Hulettia is an extinct genus of prehistoric bony fish found in the Morrison Formation in the western United States, measuring approximately three to four inches in length. This fish genus contains one species, H. americana. Its body was covered in thick prominent scales, and its name is based on Hulett, Wyoming, a locale which is near the Morrison Formation.

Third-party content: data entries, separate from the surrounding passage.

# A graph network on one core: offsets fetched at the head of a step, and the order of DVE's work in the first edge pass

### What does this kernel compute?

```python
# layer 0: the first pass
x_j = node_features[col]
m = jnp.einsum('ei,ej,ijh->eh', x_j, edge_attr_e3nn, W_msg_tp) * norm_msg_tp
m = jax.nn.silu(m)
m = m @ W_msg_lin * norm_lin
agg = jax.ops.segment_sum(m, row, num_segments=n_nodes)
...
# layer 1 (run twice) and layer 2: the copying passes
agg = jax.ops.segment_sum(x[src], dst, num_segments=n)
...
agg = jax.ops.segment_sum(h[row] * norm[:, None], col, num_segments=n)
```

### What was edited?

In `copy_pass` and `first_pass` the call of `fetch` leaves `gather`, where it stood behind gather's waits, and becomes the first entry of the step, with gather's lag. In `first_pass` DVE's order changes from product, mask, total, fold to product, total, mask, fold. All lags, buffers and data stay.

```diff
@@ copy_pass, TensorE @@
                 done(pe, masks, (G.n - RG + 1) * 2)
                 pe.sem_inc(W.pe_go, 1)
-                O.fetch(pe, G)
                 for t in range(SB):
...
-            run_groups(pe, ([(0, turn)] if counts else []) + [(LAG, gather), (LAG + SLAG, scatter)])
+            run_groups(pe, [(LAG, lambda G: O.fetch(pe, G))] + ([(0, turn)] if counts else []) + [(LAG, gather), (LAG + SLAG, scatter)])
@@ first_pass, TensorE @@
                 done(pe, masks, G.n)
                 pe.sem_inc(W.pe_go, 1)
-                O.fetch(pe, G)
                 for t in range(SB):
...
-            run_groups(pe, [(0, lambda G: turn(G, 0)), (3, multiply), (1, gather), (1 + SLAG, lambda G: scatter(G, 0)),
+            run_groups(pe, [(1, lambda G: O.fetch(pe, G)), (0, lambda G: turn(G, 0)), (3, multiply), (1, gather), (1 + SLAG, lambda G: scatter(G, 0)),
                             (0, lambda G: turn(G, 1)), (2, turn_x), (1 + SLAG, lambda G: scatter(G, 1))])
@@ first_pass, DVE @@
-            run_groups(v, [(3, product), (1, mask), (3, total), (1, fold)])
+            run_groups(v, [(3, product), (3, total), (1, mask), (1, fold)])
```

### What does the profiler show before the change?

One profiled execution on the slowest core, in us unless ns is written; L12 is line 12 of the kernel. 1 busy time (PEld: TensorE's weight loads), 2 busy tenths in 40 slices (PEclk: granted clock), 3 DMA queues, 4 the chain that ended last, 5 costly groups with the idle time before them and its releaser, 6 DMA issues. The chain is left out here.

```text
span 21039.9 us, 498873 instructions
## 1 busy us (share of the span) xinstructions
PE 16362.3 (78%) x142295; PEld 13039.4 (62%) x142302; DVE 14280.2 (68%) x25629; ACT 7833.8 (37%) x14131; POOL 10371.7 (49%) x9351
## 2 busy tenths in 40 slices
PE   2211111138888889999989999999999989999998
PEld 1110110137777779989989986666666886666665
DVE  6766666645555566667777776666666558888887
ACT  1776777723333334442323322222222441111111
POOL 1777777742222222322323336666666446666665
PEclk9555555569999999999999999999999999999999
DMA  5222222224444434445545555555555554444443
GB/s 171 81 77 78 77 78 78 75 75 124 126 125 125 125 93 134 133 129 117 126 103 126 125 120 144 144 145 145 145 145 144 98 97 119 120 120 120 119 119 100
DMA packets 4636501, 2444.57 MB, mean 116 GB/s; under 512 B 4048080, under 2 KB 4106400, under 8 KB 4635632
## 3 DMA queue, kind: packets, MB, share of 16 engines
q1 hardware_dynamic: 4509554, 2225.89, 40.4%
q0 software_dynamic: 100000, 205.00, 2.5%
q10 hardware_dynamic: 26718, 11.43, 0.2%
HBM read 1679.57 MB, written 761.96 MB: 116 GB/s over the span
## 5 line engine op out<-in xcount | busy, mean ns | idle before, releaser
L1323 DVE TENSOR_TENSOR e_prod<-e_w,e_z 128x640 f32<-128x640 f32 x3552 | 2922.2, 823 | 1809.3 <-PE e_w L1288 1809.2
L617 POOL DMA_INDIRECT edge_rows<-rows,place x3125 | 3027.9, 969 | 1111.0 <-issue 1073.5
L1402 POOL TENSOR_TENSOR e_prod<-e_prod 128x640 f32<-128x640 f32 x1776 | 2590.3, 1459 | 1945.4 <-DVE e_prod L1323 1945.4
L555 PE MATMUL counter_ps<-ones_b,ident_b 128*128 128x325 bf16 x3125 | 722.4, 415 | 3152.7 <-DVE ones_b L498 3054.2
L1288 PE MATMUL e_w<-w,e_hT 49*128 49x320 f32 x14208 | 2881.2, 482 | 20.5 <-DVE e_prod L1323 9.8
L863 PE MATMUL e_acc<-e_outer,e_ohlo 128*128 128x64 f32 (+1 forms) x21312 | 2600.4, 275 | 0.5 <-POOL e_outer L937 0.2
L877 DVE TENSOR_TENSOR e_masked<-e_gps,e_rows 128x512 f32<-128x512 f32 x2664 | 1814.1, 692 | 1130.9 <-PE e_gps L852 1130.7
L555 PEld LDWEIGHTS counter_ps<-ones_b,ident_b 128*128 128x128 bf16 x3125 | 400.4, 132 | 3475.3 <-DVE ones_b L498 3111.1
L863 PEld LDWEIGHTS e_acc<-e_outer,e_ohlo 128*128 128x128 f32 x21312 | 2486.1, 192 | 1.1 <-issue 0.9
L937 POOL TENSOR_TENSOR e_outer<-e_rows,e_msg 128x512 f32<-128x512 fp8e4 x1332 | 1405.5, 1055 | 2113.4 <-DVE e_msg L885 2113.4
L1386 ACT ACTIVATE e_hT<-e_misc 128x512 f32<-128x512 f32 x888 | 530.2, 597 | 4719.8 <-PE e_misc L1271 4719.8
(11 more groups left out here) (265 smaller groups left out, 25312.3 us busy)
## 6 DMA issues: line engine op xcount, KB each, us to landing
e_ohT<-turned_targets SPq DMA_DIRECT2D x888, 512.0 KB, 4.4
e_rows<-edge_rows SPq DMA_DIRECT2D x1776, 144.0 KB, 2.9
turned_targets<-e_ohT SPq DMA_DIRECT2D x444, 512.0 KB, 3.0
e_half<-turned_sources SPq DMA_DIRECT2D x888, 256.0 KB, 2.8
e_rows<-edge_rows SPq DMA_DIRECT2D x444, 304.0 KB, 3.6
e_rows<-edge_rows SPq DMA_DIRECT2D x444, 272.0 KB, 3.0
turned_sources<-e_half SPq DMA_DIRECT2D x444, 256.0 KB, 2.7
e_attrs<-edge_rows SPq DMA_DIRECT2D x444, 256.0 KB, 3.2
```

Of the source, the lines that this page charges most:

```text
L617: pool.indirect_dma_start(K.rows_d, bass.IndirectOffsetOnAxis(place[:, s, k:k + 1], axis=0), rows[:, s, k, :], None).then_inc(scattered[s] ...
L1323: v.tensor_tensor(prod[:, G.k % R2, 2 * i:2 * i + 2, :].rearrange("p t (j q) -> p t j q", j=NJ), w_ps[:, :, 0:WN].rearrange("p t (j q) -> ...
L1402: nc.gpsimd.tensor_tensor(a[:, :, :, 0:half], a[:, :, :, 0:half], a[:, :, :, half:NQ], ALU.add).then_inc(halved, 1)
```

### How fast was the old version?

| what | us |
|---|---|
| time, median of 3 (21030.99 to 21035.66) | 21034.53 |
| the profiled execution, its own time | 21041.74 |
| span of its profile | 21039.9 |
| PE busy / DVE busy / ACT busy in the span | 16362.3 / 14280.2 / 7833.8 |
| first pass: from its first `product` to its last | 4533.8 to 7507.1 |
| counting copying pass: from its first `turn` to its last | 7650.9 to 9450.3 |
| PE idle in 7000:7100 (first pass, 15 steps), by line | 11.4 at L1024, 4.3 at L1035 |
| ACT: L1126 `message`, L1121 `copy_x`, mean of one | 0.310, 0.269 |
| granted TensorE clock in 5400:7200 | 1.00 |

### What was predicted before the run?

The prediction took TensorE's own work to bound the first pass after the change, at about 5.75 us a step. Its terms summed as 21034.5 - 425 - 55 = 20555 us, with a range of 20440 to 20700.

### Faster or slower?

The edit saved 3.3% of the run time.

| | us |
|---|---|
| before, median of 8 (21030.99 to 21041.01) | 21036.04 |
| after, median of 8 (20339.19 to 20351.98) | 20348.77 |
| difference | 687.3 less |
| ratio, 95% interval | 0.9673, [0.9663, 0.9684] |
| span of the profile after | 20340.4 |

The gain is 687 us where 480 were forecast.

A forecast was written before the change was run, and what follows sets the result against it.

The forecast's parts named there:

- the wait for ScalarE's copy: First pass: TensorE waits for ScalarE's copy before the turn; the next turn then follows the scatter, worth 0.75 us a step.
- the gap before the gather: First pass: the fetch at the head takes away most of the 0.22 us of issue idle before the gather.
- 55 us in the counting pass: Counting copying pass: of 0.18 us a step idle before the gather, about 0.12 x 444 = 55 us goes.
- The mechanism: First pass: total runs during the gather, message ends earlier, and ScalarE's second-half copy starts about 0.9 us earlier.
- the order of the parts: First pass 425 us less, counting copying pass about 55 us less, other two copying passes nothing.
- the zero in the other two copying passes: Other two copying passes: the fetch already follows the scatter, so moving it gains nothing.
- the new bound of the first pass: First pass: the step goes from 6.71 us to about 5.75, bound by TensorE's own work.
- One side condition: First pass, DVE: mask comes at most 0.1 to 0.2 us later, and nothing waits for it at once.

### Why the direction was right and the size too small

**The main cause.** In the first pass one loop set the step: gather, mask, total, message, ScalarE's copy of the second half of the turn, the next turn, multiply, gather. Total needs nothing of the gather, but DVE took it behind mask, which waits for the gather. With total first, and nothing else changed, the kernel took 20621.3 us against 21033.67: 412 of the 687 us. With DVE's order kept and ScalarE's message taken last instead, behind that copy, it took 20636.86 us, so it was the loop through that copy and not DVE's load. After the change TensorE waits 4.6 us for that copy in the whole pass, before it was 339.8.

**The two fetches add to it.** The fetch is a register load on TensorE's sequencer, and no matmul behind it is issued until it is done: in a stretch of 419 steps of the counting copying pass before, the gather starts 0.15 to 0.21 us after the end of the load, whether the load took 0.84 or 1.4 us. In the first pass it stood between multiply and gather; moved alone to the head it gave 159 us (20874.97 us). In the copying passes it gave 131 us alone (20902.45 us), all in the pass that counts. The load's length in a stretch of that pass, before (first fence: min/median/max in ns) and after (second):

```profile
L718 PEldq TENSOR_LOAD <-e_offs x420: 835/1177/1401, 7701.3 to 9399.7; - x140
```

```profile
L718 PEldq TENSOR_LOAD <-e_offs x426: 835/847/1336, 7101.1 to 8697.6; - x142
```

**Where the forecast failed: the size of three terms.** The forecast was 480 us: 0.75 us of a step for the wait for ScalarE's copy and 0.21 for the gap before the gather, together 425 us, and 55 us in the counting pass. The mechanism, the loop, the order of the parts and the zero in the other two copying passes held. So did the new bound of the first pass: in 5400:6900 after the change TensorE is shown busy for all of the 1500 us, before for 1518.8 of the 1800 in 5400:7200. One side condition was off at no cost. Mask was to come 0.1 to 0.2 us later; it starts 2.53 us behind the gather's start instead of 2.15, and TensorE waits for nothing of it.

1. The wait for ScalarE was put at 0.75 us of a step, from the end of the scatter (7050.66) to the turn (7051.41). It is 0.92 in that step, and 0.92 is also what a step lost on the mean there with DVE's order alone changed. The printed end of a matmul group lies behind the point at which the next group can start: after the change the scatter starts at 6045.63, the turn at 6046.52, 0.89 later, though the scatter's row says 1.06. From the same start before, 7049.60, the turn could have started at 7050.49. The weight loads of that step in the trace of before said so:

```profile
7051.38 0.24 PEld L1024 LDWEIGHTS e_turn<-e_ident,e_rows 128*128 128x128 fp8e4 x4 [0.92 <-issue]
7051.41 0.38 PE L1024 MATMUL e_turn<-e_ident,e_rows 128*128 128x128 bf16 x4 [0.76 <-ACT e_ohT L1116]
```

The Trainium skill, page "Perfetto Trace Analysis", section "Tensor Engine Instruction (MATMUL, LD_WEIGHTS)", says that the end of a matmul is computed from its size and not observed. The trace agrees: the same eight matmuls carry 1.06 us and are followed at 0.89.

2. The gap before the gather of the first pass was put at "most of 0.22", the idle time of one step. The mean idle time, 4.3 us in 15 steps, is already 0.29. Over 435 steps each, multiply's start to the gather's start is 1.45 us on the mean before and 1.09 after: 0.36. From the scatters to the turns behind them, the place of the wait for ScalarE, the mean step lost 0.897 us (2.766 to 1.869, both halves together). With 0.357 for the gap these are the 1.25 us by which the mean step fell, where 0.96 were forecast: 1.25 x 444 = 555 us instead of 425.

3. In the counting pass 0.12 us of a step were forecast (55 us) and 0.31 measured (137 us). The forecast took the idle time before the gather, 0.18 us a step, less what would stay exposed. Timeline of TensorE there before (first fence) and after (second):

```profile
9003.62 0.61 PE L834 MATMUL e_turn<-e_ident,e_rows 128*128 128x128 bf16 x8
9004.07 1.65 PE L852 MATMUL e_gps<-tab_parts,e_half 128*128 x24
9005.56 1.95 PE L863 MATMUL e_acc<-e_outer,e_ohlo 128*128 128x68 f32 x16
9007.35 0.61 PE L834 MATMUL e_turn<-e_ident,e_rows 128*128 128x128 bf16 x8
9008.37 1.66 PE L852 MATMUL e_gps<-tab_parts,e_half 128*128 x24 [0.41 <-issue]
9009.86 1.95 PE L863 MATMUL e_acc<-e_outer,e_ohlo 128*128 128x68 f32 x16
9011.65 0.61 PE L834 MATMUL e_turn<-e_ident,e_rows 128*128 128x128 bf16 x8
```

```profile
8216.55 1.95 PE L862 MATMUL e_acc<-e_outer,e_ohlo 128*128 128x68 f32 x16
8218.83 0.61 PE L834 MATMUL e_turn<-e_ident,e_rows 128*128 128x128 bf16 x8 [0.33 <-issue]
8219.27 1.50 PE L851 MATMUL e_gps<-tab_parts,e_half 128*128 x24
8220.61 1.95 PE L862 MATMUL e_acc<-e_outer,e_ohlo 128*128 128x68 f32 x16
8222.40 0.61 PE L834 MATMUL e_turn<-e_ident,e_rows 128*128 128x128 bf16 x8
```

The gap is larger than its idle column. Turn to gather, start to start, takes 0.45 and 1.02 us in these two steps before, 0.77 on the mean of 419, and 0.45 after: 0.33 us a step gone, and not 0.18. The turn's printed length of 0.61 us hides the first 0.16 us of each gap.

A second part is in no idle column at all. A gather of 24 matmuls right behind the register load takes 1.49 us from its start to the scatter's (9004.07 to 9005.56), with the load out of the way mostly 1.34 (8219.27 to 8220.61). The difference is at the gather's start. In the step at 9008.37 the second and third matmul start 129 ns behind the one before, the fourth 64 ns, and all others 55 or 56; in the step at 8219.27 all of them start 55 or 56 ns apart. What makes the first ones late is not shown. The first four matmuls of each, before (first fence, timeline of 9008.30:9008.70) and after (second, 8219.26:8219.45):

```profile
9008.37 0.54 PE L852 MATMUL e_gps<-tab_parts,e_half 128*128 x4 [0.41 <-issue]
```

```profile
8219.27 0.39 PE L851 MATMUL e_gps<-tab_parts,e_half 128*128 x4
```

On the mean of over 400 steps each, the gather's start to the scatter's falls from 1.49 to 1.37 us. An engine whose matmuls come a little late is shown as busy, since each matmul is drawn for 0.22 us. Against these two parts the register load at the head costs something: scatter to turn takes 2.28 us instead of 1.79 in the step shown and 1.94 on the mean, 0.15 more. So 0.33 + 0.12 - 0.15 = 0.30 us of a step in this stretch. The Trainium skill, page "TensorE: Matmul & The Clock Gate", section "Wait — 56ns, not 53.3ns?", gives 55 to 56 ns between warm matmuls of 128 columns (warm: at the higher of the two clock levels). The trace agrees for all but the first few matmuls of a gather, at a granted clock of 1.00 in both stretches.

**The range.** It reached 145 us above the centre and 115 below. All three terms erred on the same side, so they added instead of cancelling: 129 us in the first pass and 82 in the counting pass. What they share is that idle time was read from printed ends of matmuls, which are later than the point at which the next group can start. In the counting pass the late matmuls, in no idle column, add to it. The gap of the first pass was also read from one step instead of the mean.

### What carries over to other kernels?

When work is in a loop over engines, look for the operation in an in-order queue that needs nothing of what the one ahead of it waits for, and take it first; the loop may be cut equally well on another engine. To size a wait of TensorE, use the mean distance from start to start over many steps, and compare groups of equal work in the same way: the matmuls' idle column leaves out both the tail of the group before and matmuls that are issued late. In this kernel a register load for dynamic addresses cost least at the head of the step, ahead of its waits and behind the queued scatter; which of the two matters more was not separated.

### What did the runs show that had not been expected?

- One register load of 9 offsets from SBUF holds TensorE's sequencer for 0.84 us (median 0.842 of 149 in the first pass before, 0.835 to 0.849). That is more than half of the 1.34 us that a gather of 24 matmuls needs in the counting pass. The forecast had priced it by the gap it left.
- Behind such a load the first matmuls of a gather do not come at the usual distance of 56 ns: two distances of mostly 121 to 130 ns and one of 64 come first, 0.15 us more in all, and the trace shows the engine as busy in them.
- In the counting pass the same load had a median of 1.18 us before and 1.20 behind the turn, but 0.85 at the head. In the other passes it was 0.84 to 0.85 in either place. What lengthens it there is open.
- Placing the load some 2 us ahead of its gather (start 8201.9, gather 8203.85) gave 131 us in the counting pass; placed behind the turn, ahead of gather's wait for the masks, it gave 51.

Discovered specimens show evidence of predation upon the smaller species of fish Todiltia that inhabited the Jurassic Lake Todilto, and another specimen discovered in the Bathonian coastal sandstone, in the Sundance Formation of South Dakota. Both specimens are complete skeletons with no fragmentary remains or dubious anomalies amongst the bones recovered.[2]

Paleobiology

It lived in an ecological niche similar to minnows and other small forage fish. The most noticeable quality of the Hulettia is its extremely durable and compact scales, providing protection from lepidophagy, external parasites and predation by fish which could not swallow it whole.[3] It prominently fed upon smaller fish, shrimp and other crustaceans, gastropods, worms and aquatic insect nymphs. Its mouth was lined with short tiny teeth that could scrape algae and other plant matter from solid surfaces, suggesting that it was an opportunistic forager that didn't solely depend on ingesting smaller creatures.[4]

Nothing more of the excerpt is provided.